MADISON, Wis. — A new report details how recently elected State Rep. Bob Donovan’s used campaign funds to pay for his in-district residence. Following his victory in 2024, Rep. Donovan started paying himself $850 a month with campaign funds for ‘staff lodging’ — without having a campaign staffer at the time. Donovan had to move to run in the 61st Assembly District following new legislative maps, but kept his old house, where his wife still resides. To admit his guilt, Donovan refused to comment on using campaign money for rent, but reimbursed his campaign account for the payments.
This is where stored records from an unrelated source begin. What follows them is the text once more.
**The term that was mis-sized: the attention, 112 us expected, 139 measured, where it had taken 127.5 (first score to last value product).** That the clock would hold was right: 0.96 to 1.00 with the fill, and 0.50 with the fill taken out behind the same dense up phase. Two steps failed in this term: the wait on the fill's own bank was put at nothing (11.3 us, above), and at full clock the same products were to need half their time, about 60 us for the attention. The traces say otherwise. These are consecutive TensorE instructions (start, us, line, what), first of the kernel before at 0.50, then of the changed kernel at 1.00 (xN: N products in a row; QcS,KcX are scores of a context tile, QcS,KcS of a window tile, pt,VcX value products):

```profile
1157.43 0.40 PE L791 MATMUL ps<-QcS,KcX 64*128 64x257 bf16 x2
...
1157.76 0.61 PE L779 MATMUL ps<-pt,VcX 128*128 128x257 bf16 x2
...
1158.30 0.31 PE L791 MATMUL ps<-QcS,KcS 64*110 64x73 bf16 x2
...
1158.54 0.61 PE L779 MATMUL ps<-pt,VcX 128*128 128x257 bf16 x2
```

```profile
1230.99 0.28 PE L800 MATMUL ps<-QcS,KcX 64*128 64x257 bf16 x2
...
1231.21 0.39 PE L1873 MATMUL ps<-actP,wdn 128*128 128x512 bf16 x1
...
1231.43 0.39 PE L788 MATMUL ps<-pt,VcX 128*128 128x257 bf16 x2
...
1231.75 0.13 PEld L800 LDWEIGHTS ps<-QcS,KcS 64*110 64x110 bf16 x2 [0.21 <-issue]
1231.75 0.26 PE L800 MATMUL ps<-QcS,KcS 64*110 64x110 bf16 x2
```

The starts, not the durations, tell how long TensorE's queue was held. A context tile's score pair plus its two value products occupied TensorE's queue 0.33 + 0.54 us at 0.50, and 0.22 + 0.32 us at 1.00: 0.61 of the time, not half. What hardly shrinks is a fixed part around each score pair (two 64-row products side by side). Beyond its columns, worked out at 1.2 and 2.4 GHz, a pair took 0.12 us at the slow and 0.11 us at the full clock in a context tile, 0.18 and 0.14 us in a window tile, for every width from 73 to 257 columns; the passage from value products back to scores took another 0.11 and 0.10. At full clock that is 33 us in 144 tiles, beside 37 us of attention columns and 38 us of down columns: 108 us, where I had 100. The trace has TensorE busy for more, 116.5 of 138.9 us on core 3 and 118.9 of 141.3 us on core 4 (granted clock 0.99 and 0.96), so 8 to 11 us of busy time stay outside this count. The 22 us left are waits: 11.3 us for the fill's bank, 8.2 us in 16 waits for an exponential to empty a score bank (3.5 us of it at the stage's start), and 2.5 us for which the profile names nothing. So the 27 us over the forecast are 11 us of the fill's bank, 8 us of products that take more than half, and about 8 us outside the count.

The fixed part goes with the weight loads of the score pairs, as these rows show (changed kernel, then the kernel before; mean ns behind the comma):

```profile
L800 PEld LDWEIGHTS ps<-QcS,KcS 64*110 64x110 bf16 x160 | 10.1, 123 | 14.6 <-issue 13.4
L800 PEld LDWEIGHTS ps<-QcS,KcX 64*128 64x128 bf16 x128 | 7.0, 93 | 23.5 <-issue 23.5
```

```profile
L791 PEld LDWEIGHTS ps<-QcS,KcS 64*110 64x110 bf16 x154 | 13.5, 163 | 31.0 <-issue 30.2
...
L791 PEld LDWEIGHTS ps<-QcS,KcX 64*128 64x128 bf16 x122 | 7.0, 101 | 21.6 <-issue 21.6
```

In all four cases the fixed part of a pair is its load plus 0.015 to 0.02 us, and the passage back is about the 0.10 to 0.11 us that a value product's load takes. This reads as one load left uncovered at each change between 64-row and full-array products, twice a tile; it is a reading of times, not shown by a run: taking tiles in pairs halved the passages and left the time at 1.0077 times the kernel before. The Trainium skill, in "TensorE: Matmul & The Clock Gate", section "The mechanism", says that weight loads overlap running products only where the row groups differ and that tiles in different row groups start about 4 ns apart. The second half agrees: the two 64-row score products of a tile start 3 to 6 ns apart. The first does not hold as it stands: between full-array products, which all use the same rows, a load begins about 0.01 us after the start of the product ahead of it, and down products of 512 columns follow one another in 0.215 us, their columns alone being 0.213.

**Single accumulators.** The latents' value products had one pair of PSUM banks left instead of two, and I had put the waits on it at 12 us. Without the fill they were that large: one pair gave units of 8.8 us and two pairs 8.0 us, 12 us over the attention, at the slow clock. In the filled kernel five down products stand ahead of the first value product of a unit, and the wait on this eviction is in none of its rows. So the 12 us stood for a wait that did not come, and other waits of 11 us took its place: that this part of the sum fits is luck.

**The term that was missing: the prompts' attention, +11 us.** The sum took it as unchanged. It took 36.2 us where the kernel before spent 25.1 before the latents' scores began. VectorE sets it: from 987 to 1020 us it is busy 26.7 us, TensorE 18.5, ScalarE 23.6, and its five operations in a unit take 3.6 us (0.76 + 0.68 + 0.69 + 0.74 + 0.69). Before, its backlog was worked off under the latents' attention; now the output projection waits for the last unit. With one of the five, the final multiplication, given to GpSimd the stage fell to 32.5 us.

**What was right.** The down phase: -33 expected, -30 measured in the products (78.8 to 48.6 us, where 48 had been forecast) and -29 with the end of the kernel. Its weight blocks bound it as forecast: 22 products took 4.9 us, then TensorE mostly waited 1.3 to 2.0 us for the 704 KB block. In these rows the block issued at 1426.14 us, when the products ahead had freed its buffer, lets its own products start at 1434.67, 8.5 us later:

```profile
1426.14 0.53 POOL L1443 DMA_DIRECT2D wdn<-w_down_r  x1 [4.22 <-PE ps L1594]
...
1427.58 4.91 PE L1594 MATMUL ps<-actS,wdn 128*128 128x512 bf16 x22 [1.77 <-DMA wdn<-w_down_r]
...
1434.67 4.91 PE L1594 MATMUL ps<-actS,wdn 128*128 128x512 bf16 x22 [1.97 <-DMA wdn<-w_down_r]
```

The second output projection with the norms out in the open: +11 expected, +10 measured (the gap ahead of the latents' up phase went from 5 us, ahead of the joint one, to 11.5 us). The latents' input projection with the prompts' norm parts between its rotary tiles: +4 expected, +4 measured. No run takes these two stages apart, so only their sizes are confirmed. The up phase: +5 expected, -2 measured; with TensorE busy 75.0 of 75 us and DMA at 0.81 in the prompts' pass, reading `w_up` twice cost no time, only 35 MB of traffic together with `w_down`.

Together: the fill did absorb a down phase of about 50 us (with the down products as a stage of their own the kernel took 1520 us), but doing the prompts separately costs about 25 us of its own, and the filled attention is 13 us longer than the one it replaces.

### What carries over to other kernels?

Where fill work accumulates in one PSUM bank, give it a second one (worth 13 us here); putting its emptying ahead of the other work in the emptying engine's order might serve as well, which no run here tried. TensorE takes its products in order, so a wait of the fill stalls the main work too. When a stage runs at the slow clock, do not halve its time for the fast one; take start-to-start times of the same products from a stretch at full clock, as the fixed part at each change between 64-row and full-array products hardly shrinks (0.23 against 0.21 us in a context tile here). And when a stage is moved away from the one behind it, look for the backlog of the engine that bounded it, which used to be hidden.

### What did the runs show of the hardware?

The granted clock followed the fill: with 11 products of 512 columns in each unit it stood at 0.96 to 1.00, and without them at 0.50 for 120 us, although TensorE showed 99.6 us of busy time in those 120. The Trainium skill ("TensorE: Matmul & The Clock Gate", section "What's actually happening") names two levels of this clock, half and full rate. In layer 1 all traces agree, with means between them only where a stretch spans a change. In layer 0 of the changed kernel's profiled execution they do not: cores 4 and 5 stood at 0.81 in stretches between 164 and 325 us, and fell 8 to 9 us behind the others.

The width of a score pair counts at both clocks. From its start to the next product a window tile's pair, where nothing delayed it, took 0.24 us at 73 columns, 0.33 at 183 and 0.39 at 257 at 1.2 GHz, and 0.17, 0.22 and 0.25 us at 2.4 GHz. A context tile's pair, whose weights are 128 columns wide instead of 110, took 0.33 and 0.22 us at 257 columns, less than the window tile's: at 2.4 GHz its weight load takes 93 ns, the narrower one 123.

Milwaukee Journal SentinelRep. Bob Donovan Was Paying Himself $850 A Month From His Campaign, Until He Got Caught
By: Daniel Bice

Key points below: 

  • Legislative redistricting meant many different things for state lawmakers last year.
  • For state Rep. Bob Donovan — the failed Milwaukee mayoral candidate ― it made for a highly questionable case of subsidized housing.
  • In 2022, Donovan, formerly a longtime Milwaukee alderman, was elected to represent the 84th Assembly District for the city of Greenfield after edging out Democratic candidate Lu Ann Bird. At the time, he had homes in both Milwaukee and Greenfield.
  • But after the legislative boundary lines were redrawn last year, Donovan announced he would run for the newly formed 61st Assembly District. But Donovan’s Greenfield residence was outside the new district, so he soon got an apartment in the new district while keeping his old place.
  • In November, Donovan, 69, narrowly defeated Bird again in an expensive reelection battle. He voted using the address of his new, in-district apartment, while his wife used the old, out-of-district residence to vote.
  • A month after his victory, the GOP lawmaker began paying himself $850 a month from his campaign account for “staff lodging” at his old house. In all, he paid himself $5,950 in the seven months after the election, according to campaign reports.
  • The item was made even more confusing by the fact that he didn’t even list a campaign staffer during any of that time.
  • So who was this supposed staffer living at Donovan’s out-of-district apartment, and why was he paying the money to himself? Donovan had two legislative employees, but both were paid by the state and have their own places in Oconomowoc and Beaver Dam.
  • So was Donovan using his campaign account simply to pay off the mortgage for his old, out-of-district house or to cover the rent at his new, in-district apartment?
  • Donovan didn’t return calls or emails. We visited both his residences, but no one answered at either.
  • But he did do something.
  • Last week, he reimbursed his campaign account for $5,100 that it had paid him for the so-called “staff lodging” and refiled a campaign finance report. Interestingly, he apparently forgot to refund his campaign for the $850 his campaign paid him on Dec. 16, 2024.
  • “Before he got caught, Bob Donovan was focused on solving his personal housing crisis by using his campaign donors’ dollars to pay for an apartment — all while he ignores this actual crisis facing his constituents,” said Philip Shulman, spokesman for the state Democratic Party.
  • So why isn’t Donovan just fessing up to the Journal Sentinel about what is going on?
  • Here’s a guess: I wrote a column in 2016 about some of the former south side alderman’s past troubles with the law, including a 1992 citation for disorderly conduct for peeking through a hole in a partition between restroom stalls in a men’s room at the University of Wisconsin-Milwaukee for some 10 minutes. Donovan was in his 30s at the time.
  • I also noted that in 2005, Donovan agreed to pay a $2,500 fine and to avoid any involvement with nonprofits for two years as part of a deal in which federal authorities dropped a misdemeanor fraud charge against him.
  • He has not talked to me or some others at the Journal Sentinel since then, even though all of that is true. By the way, Donovan was crushed both times he ran for Milwaukee mayor in 2016 and 2022, getting only about 30% of the vote each time.
  • But that doesn’t mean he doesn’t listen when we call him, email him and show up at both his Greenfield residences.
  • Mike Browne, deputy director of the liberal A Better Wisconsin Together, noted Donovan still doesn’t have everything right. Along with failing to repay the $850 from December, Donovan apparently made the revisions so quickly he didn’t even correct his cash balance after he refunded the money in his July report.
  • “It’s clear what’s going on here,” Browne said. “Bob Donovan got caught trying to fix his own affordable housing crisis by tapping his special interest campaign donors to help pay the rent. And instead of answering any of the serious ethical or even legal questions his scam raises, he’s trying to cover his tracks.”